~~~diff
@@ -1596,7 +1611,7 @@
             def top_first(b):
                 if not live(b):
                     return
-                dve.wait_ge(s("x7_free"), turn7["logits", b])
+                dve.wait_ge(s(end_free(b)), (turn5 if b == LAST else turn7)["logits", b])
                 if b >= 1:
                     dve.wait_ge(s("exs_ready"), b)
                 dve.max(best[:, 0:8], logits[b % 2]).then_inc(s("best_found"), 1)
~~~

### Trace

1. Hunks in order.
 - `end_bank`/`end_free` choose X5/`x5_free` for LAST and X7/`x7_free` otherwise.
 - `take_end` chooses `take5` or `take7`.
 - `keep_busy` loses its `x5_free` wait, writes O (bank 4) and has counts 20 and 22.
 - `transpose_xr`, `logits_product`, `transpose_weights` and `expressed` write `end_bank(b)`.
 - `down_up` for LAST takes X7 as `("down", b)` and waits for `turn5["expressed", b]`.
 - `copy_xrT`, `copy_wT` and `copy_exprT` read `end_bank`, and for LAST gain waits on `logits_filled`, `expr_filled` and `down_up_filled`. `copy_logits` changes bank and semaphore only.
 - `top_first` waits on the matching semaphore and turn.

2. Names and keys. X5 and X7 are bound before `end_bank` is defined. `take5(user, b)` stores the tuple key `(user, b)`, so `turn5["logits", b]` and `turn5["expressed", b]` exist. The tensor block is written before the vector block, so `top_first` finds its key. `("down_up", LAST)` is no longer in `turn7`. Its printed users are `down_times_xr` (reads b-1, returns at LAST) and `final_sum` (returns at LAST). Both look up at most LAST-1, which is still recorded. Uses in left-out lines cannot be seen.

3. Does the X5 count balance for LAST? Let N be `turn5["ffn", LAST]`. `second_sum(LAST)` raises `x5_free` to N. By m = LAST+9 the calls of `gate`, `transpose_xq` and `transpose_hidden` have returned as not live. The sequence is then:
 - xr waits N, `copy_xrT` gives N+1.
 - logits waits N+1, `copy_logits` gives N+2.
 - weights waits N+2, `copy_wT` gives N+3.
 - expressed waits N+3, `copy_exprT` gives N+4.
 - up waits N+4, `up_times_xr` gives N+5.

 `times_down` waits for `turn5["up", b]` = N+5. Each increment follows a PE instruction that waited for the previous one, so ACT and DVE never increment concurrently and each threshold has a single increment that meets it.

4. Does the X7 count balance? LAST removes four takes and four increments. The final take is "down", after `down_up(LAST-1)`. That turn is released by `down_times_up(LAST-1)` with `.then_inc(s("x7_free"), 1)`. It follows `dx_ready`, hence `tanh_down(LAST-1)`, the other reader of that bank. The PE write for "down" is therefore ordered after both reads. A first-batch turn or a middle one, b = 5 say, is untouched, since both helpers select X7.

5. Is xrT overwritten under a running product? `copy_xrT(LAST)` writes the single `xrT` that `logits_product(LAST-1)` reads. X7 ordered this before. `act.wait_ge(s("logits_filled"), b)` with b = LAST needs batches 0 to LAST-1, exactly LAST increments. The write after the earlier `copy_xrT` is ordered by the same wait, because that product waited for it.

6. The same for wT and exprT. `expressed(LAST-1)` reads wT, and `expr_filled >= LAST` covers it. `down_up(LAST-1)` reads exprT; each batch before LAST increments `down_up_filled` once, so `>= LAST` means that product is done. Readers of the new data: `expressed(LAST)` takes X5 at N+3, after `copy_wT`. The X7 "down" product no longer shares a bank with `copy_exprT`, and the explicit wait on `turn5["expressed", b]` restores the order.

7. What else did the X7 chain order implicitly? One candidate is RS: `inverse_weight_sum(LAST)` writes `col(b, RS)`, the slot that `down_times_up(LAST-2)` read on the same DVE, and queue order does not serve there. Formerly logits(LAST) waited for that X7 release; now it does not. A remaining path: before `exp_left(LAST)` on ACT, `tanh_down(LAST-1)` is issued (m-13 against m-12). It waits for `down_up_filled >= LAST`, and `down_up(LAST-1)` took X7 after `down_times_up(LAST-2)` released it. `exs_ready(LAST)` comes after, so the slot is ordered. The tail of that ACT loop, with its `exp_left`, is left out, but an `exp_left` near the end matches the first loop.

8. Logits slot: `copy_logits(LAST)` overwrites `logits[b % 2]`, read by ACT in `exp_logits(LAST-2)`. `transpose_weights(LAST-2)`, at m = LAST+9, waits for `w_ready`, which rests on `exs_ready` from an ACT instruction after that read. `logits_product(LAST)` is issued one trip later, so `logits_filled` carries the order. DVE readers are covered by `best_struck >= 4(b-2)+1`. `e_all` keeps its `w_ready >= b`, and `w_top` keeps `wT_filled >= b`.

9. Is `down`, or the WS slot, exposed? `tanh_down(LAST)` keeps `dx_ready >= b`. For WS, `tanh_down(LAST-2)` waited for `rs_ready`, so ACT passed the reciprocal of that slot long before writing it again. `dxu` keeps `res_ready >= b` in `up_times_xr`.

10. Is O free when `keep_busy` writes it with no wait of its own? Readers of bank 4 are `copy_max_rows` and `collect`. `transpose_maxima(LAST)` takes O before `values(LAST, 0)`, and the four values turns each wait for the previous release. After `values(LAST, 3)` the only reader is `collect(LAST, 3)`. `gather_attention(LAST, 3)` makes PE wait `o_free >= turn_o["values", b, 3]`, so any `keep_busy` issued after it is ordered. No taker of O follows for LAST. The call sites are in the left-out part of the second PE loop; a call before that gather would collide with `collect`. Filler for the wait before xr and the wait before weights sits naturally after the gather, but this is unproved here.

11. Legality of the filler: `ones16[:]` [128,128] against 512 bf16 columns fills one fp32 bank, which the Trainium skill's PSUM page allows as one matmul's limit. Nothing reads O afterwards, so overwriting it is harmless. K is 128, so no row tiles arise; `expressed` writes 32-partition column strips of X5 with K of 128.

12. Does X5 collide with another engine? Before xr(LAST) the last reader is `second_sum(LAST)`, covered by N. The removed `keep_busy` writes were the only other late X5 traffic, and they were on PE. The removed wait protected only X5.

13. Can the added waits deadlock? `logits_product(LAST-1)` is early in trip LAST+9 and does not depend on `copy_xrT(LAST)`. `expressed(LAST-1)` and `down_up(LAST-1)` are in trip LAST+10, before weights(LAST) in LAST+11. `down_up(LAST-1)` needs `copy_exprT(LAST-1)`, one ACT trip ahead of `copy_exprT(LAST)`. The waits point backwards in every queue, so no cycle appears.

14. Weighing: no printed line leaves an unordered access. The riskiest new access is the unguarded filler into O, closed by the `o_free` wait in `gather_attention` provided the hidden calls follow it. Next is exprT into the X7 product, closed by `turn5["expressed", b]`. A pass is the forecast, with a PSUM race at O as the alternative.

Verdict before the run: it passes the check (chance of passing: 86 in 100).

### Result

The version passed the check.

## Task description
Lines that hold the word "previous" are the ones to copy from the entries above.

## Reply to the exercise
 `times_down` waits for `turn5["up", b]` = N+5. Each increment follows a PE instruction that waited for the previous one, so ACT and DVE never increment concurrently and each threshold has a single increment that meets it.
10. Is O free when `keep_busy` writes it with no wait of its own? Readers of bank 4 are `copy_max_rows` and `collect`. `transpose_maxima(LAST)` takes O before `values(LAST, 0)`, and the four values turns each wait for the previous release. After `values(LAST, 3)` the only reader is `collect(LAST, 3)`. `gather_attention(LAST, 3)` makes PE wait `o_free >= turn_o["values", b, 3]`, so any `keep_busy` issued after it is ordered. No taker of O follows for LAST. The call sites are in the left-out part of the second PE loop; a call before that gather would collide with `collect`. Filler for the wait before xr and the wait before weights sits naturally after the gather, but this is unproved here.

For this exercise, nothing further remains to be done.